Few things in life affect us as deeply as our primary relationships. In addition to our innate yearnings, our culture fills us with images of the possibility of sharing deep connection on a physical, emotional, sexual and spiritual level. We are also cautioned that relationships take work – the work of time, attention, and care. Much of that work actually involves unlearning ways of being and relating that we learned from family, culture and past experience. Ruptures and feelings of disconnection offer the opportunity to uncover deeper layers within ourselves and our partner, which, though initially painful, have the potential to lead to more choice, connection, empowerment and freedom.
As partners develop the capacity to mindfully notice the patterns, or dances, that lead to a downward spiral, they also develop the capacity to intervene on that dance, learn new steps, understand and “get” each other on a whole new level, and experience more connection, understanding and fun.
If you and your partner are experiencing:
- Conflict that appears to come “out of the blue”
- Feelings of stuckness or hopelessness
- Fallout from a betrayal
- Lack of aliveness in your relationship
- Conflicts regarding money, sex or extended family
- Inability to discuss what matters to you or bothers you the most
- Fear that you might not “make it” together
You don’t have to stay stuck! Before the undesired patterns get too entrenched, give couples therapy a try.
Assess where you are in each of the three realms of couplehood:
Benefits of couples therapy may include:
- Reenforcement of your individual and partnership strengths
- Clarity about what is “mine, yours, and ours”
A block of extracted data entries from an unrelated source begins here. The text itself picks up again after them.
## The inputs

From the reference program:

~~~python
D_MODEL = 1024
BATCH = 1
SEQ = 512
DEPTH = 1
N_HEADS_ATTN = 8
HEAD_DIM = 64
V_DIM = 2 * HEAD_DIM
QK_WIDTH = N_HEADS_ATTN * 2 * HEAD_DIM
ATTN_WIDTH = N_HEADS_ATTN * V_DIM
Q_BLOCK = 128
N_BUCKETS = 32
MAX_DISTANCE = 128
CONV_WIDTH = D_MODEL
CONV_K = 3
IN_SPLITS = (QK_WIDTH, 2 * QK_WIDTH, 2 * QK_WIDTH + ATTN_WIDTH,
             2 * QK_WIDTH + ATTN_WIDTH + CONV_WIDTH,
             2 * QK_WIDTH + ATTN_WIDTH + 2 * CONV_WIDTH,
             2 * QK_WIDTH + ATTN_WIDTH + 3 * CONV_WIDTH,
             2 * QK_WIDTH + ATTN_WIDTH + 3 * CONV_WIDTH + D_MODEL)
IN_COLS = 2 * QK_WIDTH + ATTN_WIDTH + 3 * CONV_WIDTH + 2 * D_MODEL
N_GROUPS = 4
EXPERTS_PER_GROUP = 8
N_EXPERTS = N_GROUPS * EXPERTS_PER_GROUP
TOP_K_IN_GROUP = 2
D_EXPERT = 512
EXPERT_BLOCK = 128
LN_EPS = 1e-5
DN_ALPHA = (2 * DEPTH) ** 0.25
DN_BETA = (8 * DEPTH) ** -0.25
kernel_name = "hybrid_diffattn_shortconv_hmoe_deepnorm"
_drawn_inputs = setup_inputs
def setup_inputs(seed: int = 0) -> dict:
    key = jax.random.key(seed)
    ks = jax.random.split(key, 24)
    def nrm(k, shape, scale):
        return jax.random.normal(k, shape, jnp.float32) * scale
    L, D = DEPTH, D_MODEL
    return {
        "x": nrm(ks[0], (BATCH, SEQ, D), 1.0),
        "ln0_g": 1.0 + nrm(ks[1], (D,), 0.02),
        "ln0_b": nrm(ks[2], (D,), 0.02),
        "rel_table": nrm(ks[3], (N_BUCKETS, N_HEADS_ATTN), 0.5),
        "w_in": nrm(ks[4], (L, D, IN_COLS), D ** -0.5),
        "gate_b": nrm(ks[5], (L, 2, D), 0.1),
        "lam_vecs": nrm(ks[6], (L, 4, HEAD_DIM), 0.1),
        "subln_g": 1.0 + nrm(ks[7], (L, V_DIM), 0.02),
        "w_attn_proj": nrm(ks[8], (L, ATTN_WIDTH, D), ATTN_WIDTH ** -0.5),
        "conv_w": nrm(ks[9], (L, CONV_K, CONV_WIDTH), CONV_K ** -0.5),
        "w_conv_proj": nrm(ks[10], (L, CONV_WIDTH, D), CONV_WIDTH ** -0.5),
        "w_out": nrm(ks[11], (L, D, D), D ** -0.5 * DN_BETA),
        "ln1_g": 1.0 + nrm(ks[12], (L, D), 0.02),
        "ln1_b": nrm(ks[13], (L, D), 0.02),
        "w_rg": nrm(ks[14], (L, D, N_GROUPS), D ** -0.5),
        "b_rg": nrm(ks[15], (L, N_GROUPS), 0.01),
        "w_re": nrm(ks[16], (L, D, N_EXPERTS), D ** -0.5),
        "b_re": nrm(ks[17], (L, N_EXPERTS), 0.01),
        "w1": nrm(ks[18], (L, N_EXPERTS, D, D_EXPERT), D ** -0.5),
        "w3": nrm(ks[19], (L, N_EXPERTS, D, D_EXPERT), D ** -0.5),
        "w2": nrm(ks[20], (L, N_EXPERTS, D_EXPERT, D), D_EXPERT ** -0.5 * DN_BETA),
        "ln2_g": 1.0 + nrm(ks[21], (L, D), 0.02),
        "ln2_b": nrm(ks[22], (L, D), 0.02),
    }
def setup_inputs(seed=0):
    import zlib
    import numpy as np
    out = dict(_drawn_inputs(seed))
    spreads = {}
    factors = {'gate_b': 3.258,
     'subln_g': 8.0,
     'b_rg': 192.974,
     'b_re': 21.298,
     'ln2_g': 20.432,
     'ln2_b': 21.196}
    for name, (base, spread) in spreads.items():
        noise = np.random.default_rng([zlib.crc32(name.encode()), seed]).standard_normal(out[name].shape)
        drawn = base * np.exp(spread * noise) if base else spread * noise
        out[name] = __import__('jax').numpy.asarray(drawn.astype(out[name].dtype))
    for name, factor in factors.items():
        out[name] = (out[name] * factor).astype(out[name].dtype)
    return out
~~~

- Deeper mutual understanding and compassion that allows you to see each other newly
- Making sense out of negative patterns and transforming them into strengths
- Increased permission and ability to have difficult conversations in an atmosphere of safety
- Increased aliveness
- Developing new interactive patterns that foster connection and mutual love
- Reclaiming parts of yourself that you may have “disowned” to stay in the relationship
- More intimacy in and out of the bedroom
- And much more!
More important than any specific issue, however, is the quality of connection between partners that determines how you approach (or avoid) areas of conflict or stuckness. How is your ability to repair the inevitable ruptures that will occur as each of you grow and evolve? Emotionally focused therapy (EFT) assists partners in restructuring their negative interactions through awareness and acknowledgment of deeply felt underlying emotions related to needs and desires that each of you hope to fulfill in the relationship. Couples learn that they are not stuck because of flaws in themselves or their partners, but because they are caught in a loop that usually looks like this: the more one does a certain behavior, fueled by powerful but likely hidden emotions and beliefs, the more the other reacts with a certain kind of behavior, fueled by powerful emotion and beliefs, which in turn, triggers the first partner to continue the same behavior as before, and on it goes. Once partners become aware that the “problem” or “enemy” is not the partner, but the pattern, you can learn to liberate yourselves from the downward spiral. Eventually, it is possible to become responsive, supportive partners capable of both vulnerable openness and empowerment, with the capacity to repair relationship ruptures.